Эти особенности пропаганды имеют глубоко укорененные в психологии причины: «Японские деятели культуры — режиссеры, писатели и художники — даже во время войны изображали на фронте прежде всего самих японцев. Японцев, которые сражались не столько с „врагом”, сколько с самими собой» [21] . Ибо главная победа, в соответствии с японским этосом, нашедшим выражение в том же комплексе бусидо, одерживается над собственной трусостью, телом и духом, который должен быть полностью подчинен внешней задаче — службе сюзерену, императору и Японии. Победа же над врагом — дело второе, если не третье. Врага, то есть Другого, не видно, он не важен, по сути он вообще
не существует, ибо, как хорошо известно, Другой обусловлен не объективно, но наблюдающим его субъектом: «Но явит ли он себя? Он не может явить себя в вещах. Каким бы ни было распространенное мнение, я не вижу других ни в их теле, ни где-то еще. Взгляд другого исходит не из какой-то точки пространства. Другой рождается с моей стороны , подобно черенку или в результате удвоения, как и первый Другой — согласно Книге бытия — был создан из части тела Адама» [22] , как писал еще в свое время Мерло-Понти. Поэтому же, кстати, японцы так «прославились» своей жестокостью по отношению к врагу, чинимыми ими над китайцами и корейцами преступлениями — они не считались людьми, их для японцев не существовало, а сама жестокость была обусловлена опять же не объектом, Другим, а субъектом, самими японцами:
«Ненависть к врагу и желание отомстить за погибших друзей — мотивы, столь часто приводимые для объяснения (или оправдания) ярости солдат в бою — не представляются доминировавшими в психологии бойцов-камикадзе. Часто они упоминают о своем долге охранять священную землю Японии от иностранного загрязнения и предлагают свои жизни для защиты своих семей. Однако это никогда не принимает формы „нутряной” ненависти к вражеским солдатам или расового антагонизма в отношении Запада. Это, скорее, выражает острое чувство необходимости компенсировать все то доброе, что они получили с рождения. Таковое признание долга благодарности (он) и твердая намеренность оплатить его любой жертвой, какая окажется необходимой, являются основой японской морали и на протяжении многих веков было сильнейшим воодушевляющим моментом, — как в мирное, так и в военное время» [23] .

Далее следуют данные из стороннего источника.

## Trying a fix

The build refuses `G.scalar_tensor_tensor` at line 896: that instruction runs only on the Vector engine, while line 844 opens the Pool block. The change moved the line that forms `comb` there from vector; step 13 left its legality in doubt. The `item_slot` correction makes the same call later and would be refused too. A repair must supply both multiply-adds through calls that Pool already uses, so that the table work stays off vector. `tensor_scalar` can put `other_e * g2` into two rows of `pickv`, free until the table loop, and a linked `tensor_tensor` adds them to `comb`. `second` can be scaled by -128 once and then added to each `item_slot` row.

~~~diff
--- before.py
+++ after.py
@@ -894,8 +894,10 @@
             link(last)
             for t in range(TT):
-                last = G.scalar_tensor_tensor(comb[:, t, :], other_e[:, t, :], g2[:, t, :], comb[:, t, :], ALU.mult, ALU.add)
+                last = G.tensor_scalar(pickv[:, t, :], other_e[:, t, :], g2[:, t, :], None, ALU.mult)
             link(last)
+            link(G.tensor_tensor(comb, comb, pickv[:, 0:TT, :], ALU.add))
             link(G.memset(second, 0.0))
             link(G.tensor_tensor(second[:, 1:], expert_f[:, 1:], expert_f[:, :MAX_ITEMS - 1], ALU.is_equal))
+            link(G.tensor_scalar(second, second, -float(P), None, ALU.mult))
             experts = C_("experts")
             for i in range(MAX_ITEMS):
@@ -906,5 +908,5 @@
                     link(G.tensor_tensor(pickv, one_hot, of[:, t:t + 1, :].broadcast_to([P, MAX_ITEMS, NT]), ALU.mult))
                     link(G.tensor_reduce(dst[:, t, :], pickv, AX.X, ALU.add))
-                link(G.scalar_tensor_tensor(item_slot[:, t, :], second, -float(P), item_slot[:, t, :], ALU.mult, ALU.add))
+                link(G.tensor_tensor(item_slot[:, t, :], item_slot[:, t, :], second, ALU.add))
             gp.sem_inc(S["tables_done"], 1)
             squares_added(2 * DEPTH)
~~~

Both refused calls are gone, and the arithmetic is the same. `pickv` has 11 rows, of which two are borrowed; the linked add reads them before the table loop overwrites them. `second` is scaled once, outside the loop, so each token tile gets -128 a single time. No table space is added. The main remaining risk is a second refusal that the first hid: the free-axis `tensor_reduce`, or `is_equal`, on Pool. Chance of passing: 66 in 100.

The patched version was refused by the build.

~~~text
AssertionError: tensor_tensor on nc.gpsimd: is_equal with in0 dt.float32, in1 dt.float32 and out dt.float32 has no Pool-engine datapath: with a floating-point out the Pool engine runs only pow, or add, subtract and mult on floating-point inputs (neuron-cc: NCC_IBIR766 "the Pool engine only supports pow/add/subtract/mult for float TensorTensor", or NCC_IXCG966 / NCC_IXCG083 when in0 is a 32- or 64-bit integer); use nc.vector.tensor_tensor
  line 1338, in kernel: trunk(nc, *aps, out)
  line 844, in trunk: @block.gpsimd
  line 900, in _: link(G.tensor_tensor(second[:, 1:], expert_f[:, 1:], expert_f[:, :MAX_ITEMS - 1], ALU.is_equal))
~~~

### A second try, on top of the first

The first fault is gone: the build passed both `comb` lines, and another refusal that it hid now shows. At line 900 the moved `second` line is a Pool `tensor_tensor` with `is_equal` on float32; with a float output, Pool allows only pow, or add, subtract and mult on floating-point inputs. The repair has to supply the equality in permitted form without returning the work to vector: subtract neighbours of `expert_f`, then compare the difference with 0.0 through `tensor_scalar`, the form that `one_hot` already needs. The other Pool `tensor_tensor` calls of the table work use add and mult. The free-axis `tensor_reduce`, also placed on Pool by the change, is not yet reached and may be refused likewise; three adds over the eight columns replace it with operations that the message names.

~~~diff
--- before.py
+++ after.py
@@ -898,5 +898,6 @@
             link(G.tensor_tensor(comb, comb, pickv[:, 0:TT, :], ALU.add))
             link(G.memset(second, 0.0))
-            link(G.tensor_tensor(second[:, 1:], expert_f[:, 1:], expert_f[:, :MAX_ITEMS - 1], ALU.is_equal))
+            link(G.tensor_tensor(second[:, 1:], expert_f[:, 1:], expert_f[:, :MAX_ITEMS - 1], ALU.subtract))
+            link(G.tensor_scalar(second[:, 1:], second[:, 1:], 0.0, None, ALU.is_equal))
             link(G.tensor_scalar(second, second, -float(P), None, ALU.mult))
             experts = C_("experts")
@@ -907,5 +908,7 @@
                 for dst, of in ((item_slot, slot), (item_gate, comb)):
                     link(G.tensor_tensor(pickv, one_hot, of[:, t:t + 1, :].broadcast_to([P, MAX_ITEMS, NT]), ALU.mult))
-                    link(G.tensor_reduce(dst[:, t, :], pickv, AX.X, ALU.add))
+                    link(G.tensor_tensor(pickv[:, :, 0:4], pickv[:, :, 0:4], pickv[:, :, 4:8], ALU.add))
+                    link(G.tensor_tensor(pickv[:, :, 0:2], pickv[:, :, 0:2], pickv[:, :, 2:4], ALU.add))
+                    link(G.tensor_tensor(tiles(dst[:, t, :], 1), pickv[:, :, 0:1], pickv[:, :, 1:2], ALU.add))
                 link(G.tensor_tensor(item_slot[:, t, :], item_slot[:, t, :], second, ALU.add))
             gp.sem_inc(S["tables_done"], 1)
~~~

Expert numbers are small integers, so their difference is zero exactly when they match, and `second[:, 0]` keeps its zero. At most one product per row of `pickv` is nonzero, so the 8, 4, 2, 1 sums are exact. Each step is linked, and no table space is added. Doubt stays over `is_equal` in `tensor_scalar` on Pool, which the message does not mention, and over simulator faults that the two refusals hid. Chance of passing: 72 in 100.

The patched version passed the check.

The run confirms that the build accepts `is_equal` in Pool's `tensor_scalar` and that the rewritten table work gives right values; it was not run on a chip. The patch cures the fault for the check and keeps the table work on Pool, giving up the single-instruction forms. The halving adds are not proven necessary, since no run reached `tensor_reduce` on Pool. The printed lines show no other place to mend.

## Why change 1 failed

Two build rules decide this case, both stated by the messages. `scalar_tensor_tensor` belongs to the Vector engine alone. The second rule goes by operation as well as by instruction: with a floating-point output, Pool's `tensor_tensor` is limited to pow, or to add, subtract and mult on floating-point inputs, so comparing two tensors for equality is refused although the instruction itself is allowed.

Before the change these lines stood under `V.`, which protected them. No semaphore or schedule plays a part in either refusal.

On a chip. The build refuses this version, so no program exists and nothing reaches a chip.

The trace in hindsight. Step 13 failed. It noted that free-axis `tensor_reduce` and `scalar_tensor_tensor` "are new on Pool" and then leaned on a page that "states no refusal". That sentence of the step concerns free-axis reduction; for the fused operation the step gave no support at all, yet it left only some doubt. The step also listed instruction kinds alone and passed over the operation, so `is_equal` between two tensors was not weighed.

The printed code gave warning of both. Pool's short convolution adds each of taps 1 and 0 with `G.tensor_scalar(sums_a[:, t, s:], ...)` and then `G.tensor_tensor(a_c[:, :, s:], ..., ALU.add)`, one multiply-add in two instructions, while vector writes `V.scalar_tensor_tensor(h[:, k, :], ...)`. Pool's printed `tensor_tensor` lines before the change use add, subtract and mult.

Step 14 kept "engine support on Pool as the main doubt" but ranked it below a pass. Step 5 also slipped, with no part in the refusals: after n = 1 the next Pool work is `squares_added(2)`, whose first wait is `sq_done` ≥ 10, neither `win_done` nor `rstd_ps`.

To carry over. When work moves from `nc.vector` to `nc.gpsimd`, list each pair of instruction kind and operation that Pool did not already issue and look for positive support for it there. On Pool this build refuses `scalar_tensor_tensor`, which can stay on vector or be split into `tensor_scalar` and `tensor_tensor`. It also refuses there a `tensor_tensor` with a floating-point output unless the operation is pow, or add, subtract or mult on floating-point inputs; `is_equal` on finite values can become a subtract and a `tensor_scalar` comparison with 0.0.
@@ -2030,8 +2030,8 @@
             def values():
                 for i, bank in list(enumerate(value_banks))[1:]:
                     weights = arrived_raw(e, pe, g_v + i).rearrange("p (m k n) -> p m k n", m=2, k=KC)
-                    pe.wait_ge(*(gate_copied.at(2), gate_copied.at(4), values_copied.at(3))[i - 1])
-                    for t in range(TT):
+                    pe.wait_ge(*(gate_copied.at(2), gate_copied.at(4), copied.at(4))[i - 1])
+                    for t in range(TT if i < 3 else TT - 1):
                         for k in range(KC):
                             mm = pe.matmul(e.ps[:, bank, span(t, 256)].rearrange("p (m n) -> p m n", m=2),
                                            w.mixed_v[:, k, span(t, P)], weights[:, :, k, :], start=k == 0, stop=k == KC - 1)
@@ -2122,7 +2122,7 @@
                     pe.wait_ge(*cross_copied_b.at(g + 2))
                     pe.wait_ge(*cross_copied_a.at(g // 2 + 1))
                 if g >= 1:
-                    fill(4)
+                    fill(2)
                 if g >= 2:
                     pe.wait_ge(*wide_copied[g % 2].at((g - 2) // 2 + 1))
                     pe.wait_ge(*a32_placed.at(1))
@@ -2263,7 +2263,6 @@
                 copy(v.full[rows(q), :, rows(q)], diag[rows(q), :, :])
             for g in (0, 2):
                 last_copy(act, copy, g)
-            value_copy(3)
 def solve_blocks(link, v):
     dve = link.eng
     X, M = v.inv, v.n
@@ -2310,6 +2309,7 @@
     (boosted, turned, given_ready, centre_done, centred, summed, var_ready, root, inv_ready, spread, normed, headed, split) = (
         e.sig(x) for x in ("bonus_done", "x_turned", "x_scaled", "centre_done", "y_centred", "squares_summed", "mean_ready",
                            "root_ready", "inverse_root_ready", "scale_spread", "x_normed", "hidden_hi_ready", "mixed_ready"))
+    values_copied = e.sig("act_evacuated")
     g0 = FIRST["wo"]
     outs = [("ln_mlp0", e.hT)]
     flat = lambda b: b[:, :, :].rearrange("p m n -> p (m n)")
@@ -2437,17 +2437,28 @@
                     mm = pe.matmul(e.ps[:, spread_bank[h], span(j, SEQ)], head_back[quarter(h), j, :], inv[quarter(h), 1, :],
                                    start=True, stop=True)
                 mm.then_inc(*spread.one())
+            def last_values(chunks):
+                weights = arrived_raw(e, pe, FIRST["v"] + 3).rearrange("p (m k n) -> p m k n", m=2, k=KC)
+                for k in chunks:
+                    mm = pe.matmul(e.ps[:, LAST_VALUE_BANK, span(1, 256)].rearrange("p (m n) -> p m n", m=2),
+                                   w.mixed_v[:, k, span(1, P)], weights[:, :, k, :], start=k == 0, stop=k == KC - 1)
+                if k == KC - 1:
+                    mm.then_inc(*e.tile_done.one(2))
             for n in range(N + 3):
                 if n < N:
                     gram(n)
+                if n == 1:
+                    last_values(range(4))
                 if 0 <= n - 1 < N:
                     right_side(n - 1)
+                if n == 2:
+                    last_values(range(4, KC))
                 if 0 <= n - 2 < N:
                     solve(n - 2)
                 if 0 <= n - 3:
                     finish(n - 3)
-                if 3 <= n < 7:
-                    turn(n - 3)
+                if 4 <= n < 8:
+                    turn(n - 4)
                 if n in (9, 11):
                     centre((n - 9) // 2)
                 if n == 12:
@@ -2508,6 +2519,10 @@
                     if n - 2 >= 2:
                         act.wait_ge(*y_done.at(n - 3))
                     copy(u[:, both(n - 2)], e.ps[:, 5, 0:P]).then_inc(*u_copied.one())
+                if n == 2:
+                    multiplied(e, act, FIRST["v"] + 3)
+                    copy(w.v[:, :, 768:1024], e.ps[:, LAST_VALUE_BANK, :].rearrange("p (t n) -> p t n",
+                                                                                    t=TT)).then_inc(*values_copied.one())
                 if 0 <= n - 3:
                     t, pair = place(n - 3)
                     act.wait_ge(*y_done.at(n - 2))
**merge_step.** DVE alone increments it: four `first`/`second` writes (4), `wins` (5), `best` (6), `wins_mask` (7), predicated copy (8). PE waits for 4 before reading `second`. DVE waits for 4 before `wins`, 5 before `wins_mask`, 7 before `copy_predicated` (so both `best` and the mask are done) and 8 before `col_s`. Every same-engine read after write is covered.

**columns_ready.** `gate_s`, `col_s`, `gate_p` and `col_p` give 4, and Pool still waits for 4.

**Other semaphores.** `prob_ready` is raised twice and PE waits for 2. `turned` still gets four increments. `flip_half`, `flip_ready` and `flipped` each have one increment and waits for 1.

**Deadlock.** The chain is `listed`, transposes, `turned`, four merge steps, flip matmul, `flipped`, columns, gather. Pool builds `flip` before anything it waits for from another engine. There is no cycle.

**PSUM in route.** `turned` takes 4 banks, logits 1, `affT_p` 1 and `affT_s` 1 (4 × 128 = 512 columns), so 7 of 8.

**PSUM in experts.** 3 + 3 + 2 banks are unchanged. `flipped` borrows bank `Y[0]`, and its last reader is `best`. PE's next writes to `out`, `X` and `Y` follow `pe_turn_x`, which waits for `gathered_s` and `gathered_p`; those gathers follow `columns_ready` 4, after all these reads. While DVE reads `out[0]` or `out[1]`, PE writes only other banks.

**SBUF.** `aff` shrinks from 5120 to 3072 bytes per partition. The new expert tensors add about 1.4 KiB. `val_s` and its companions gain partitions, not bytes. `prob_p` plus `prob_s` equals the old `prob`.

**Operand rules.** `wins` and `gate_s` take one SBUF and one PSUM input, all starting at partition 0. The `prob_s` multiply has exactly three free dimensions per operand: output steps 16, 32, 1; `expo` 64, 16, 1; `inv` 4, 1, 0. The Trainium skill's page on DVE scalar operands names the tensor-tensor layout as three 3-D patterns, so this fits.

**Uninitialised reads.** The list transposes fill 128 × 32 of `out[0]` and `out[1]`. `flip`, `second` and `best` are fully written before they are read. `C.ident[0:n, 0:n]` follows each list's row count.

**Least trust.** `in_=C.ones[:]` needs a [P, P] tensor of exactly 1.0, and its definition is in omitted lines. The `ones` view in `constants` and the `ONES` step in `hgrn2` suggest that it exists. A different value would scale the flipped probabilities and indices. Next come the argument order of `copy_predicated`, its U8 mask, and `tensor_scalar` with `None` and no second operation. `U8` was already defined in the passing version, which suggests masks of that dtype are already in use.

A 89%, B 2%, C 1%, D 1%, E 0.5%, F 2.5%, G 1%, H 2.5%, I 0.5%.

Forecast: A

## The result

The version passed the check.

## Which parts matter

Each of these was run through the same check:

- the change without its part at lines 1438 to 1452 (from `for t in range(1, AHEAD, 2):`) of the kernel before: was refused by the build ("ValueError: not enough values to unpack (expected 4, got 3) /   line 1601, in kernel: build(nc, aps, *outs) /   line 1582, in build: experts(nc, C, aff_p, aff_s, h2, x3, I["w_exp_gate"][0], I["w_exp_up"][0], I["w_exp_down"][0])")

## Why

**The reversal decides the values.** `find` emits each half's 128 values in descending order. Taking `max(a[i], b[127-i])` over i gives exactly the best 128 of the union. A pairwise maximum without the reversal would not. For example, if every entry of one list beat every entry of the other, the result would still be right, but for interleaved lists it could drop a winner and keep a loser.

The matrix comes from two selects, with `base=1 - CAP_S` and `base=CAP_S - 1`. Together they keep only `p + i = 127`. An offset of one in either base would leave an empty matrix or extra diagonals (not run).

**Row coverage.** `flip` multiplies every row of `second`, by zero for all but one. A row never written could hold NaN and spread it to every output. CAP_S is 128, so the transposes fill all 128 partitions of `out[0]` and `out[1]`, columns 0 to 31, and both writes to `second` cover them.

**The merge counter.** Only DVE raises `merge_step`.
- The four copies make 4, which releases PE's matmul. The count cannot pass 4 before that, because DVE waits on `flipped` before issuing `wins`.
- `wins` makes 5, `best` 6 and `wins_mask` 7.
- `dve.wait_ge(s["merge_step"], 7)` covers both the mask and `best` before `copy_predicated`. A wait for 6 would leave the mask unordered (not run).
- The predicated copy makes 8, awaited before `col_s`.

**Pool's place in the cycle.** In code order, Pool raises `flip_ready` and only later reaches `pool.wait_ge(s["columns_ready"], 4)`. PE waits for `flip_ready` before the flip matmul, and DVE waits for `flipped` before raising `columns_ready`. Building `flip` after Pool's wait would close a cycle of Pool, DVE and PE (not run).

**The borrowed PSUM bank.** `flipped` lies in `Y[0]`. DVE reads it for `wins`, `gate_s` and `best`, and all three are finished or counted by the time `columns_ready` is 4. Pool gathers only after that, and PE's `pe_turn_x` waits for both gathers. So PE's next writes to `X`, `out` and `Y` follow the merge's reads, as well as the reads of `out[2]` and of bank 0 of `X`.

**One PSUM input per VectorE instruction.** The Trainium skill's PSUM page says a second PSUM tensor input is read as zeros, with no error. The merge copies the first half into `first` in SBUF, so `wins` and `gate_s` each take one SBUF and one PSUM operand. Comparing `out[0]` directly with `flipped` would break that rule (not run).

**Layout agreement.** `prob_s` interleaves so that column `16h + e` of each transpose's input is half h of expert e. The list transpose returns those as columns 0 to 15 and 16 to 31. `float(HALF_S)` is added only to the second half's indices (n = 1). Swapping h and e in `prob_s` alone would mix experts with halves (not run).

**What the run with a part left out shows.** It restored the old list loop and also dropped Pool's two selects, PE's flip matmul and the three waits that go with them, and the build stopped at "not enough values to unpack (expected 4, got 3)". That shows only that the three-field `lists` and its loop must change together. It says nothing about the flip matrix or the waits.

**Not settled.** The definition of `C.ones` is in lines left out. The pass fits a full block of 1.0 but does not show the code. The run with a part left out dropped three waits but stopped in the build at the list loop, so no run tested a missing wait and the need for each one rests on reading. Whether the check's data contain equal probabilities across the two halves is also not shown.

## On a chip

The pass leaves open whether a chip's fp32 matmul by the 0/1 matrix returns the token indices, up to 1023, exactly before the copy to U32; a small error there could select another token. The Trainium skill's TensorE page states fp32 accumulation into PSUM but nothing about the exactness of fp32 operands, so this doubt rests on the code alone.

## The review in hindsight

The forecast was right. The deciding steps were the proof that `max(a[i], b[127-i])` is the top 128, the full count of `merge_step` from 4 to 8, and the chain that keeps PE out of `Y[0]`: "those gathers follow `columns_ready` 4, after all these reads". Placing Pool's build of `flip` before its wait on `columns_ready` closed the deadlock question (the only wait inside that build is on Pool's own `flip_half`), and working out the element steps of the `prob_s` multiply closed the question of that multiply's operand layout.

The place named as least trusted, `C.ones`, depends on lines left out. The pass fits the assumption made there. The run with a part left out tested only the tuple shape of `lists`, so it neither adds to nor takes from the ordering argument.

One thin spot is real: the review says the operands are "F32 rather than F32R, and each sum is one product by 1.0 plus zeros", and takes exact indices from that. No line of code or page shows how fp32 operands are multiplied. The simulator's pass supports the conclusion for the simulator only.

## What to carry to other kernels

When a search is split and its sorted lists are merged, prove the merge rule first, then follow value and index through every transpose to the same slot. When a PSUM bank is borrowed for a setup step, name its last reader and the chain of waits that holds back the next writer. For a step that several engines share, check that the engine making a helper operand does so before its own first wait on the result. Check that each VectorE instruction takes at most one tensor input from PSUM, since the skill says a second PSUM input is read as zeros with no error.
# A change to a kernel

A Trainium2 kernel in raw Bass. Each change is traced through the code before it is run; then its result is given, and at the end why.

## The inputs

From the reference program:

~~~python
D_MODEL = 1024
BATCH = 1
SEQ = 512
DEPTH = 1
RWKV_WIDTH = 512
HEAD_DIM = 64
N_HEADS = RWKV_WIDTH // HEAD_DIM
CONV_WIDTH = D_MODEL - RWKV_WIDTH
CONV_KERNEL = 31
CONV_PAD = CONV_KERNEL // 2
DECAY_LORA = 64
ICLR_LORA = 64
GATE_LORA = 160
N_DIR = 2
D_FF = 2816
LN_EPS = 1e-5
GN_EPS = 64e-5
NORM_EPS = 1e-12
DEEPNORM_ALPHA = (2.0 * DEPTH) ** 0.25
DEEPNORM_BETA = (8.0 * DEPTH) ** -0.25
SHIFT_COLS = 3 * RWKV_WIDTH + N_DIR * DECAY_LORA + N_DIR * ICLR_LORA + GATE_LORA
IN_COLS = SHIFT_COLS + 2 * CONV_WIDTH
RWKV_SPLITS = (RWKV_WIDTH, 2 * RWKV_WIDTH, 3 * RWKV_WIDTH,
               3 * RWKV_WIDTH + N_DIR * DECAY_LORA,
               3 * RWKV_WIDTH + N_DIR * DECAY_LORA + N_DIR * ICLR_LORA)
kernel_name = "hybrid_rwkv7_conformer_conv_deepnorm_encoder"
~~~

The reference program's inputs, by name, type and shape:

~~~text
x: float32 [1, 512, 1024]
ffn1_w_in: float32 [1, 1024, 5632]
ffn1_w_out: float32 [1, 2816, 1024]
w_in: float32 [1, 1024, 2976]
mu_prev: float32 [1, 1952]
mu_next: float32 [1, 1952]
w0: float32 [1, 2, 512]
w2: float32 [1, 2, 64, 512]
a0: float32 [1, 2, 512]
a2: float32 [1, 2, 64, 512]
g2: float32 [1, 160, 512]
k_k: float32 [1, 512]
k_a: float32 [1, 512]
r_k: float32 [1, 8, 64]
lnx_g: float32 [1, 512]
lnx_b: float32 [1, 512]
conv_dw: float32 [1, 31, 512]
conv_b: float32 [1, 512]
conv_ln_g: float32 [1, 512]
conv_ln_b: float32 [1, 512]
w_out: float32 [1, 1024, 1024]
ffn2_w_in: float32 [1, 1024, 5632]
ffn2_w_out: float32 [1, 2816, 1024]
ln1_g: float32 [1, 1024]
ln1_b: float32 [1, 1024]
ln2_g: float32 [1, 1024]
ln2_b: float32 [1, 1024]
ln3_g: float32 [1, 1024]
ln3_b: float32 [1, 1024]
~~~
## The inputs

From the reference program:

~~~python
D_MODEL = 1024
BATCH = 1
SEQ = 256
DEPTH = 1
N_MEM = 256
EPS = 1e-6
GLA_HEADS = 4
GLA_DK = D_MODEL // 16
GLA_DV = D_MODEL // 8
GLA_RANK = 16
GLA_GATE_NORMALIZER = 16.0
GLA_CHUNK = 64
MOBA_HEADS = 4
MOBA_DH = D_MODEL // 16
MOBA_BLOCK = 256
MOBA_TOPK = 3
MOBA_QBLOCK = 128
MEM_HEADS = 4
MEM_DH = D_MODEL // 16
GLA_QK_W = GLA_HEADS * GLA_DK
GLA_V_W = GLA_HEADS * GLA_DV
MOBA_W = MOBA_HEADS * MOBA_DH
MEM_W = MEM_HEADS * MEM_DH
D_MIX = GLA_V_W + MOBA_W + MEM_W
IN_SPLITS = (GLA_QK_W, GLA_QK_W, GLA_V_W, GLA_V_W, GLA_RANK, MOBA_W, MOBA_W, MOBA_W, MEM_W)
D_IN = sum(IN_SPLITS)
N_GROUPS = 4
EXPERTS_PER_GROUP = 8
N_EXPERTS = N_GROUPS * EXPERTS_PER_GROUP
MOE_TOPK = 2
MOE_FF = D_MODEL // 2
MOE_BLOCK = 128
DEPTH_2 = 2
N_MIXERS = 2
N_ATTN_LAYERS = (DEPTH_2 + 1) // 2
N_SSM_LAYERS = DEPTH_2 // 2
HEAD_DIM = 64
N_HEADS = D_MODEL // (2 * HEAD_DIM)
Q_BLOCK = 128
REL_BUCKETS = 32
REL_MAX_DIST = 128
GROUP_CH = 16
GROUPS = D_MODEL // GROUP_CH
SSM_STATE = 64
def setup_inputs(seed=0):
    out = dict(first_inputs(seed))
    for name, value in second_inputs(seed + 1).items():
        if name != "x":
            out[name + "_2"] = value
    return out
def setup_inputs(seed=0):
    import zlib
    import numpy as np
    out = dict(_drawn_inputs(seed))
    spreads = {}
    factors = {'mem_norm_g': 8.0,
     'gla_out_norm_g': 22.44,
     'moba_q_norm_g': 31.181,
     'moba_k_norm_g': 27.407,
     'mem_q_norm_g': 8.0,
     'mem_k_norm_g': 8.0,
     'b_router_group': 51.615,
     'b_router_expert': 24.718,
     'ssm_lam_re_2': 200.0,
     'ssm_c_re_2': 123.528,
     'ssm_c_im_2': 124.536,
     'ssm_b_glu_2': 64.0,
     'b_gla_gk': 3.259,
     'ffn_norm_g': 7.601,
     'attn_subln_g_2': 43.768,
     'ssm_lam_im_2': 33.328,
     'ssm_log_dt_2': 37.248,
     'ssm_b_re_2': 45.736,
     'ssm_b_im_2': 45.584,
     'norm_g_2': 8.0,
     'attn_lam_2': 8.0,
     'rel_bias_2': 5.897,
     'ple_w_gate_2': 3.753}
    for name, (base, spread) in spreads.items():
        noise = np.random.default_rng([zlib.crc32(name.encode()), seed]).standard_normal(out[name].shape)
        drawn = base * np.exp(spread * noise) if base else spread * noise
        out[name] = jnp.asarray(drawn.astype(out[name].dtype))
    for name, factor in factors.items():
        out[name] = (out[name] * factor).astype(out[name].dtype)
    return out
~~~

Неразличение, отрицание Другого приводит к весьма показательным последствиям как в бытовой практике (свидетели японской оккупации Дальнего Востока сообщали, что японские солдаты испражнялись прямо посреди улиц на глазах у населения, которого для японцев опять же попросту не существовало [24] ), так и в глобальном плане. Введя во время войны суровую цензуру, японцы переписывали исторические учебники — совершенно как это было в Советском Союзе! — в угоду их политическим интересам и этнонационалистической конъюнктуре дня. Так, будучи в союзе с Германией и Италией, японцы следующим образом «редактировали» свои учебники (в скобках замечу, что практика эта отчасти дошла до наших дней — на выпускаемых в Японии географических картах «спорные» Курильские острова закрашены не российским, а японским цветом…): «В учебниках 1938 года есть история изобретения паровоза, но изображение англичанина Стефенсона там все равно отсутствует. Зато оно есть у Галилея, поскольку он был итальянцем, а Италия была союзницей Японии. Современная идеологема „у врага нет лица” распространялась на всю историю. И в этом смысле никакой истории не существовало» [25] . А это весьма напоминает ситуацию последних лет в нашей стране, когда, в результате общественной апатии, отсутствия идеалов в прошлом, скомпрометированного прошедшего столетия, постоянных метаний властей между различными историческими «поведенческими моделями» и явного общественно-исторического застоя, само понятие истории отходит на второй план, предстает несуществующим. Эта «картина мира» напрямую связана с «остро переживаемым многими группами дефицитом коллективных символов. Привычные для них „старые” символические конфигурации теряют общественный авторитет и все чаще маркированы негативно, „новые” — чужды и по жизненному опыту, и по идеологической окраске; те же, которые как-то соединяли и гармонизировали бы „старое” и „новое”, отсутствуют» [26] . У японцев, как мы видим, недостатка в «коллективных символах» (та же фигура императора) не было, результат же был синонимичным.